- Task requirements
The reply to the records below should contain exactly the lines from the line with "now rises only" through the line with "WRITE(slices) without proper", and nothing besides.

- Stored items

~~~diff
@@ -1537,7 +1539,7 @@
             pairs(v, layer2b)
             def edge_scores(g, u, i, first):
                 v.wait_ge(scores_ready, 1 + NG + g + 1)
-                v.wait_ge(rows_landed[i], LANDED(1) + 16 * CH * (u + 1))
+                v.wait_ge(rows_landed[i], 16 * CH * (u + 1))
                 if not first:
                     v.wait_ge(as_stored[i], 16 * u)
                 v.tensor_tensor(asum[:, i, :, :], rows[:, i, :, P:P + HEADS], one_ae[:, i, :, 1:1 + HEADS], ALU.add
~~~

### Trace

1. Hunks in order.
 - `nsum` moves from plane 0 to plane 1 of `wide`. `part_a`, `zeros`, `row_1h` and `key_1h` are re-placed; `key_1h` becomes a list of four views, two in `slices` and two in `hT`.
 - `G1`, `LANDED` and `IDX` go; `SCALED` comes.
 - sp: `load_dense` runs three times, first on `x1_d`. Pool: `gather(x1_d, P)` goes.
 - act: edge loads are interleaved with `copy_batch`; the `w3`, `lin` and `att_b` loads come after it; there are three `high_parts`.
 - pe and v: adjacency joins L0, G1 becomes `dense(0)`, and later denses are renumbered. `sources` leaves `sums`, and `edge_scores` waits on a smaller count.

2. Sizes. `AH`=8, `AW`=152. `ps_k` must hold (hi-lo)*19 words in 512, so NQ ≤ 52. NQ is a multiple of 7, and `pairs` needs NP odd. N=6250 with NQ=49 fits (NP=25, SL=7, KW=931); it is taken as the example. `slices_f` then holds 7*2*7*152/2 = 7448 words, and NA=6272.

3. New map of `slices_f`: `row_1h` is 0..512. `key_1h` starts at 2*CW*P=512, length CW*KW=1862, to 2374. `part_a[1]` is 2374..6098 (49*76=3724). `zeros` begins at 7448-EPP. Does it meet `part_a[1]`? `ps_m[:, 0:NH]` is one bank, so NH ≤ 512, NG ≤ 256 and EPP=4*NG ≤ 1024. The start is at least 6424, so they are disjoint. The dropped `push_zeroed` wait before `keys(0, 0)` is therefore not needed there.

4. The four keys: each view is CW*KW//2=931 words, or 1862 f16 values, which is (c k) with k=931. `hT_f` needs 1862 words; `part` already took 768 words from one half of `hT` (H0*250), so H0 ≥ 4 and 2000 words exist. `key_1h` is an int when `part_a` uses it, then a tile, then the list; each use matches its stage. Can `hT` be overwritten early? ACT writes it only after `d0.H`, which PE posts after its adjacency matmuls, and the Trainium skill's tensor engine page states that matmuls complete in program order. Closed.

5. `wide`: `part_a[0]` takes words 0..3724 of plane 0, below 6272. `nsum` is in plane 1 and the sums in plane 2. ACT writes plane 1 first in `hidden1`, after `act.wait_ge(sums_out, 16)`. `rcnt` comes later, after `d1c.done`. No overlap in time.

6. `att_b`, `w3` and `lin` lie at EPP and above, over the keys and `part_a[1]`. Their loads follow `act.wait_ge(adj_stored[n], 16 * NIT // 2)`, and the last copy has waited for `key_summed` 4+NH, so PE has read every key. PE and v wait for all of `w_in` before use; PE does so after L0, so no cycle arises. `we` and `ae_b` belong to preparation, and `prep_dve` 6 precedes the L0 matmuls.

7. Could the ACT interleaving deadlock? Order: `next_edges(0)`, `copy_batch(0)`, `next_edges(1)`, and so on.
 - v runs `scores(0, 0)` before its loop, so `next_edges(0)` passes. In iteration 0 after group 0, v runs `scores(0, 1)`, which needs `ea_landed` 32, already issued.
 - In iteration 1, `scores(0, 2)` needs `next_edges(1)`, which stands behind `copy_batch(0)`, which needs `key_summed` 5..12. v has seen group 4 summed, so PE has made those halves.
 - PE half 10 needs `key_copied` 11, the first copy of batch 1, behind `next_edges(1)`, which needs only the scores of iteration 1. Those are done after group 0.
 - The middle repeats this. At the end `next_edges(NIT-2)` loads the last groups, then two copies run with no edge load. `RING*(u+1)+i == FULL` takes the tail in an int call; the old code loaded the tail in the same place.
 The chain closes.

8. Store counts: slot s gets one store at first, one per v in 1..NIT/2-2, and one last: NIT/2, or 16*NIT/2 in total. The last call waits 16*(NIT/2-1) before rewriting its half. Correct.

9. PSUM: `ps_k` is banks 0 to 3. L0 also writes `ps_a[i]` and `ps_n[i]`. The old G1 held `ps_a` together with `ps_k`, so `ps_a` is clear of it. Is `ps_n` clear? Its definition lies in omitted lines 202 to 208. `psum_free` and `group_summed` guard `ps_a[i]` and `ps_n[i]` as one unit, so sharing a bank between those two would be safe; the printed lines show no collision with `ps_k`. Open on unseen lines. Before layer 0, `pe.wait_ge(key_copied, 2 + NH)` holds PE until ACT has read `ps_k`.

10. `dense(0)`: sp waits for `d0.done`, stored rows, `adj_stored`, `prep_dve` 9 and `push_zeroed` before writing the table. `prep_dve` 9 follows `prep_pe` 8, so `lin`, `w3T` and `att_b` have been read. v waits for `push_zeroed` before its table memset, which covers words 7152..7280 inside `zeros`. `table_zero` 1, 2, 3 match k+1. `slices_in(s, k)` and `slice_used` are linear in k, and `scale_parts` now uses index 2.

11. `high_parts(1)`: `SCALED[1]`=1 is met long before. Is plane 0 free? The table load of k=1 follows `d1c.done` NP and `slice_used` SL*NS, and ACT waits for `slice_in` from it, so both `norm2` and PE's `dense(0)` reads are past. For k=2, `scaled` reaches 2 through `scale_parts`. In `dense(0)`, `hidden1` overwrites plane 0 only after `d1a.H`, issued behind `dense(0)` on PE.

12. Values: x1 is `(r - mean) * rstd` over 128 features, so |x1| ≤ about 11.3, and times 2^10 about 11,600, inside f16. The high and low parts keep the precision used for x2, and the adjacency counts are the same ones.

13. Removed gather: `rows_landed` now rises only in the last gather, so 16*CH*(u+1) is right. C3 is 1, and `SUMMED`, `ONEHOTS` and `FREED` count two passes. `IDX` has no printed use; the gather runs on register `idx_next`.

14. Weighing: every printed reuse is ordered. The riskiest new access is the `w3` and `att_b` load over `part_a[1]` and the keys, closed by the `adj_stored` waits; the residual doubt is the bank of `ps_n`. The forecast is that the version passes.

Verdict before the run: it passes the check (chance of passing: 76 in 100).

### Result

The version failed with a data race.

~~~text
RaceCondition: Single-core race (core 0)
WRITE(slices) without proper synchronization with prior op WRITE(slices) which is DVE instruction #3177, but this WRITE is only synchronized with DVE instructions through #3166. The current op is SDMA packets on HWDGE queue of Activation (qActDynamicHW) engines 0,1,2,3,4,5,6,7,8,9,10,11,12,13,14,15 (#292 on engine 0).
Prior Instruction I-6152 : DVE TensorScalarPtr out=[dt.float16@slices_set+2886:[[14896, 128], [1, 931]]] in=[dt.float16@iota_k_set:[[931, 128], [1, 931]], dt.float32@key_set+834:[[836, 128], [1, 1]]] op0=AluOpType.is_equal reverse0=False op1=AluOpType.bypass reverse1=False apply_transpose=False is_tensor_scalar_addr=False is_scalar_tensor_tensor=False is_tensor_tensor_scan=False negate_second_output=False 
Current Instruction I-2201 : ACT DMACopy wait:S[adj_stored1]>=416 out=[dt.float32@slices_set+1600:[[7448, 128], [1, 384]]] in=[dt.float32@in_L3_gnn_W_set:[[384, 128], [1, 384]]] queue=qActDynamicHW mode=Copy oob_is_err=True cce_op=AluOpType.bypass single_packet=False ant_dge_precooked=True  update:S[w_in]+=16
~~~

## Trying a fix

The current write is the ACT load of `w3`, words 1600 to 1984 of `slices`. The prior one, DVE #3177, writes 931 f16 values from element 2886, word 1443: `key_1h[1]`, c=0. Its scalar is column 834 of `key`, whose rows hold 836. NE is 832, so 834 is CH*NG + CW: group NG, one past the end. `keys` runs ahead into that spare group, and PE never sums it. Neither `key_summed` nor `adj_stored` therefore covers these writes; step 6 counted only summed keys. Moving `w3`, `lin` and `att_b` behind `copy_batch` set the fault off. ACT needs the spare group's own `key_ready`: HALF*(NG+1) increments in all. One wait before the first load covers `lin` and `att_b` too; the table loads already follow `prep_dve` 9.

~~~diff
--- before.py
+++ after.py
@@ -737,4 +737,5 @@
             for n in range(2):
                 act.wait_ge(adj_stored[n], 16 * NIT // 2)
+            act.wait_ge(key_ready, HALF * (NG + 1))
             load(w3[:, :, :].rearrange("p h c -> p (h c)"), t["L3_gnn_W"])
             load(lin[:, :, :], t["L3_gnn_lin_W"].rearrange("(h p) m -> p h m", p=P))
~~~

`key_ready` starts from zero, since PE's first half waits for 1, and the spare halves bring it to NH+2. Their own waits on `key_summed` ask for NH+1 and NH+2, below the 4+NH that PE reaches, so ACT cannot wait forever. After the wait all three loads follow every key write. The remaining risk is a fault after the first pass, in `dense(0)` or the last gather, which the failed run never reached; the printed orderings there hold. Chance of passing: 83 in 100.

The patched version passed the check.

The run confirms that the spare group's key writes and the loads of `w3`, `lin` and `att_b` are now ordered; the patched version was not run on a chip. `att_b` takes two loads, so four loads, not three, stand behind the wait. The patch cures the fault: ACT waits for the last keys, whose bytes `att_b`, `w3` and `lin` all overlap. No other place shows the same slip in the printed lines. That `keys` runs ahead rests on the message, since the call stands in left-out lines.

- The answer
13. Removed gather: `rows_landed` now rises only in the last gather, so 16*CH*(u+1) is right. C3 is 1, and `SUMMED`, `ONEHOTS` and `FREED` count two passes. `IDX` has no printed use; the gather runs on register `idx_next`.

14. Weighing: every printed reuse is ordered. The riskiest new access is the `w3` and `att_b` load over `part_a[1]` and the keys, closed by the `adj_stored` waits; the residual doubt is the bank of `ps_n`. The forecast is that the version passes.

Verdict before the run: it passes the check (chance of passing: 76 in 100).

### Result

The version failed with a data race.

~~~text
RaceCondition: Single-core race (core 0)
WRITE(slices) without proper synchronization with prior op WRITE(slices) which is DVE instruction #3177, but this WRITE is only synchronized with DVE instructions through #3166. The current op is SDMA packets on HWDGE queue of Activation (qActDynamicHW) engines 0,1,2,3,4,5,6,7,8,9,10,11,12,13,14,15 (#292 on engine 0).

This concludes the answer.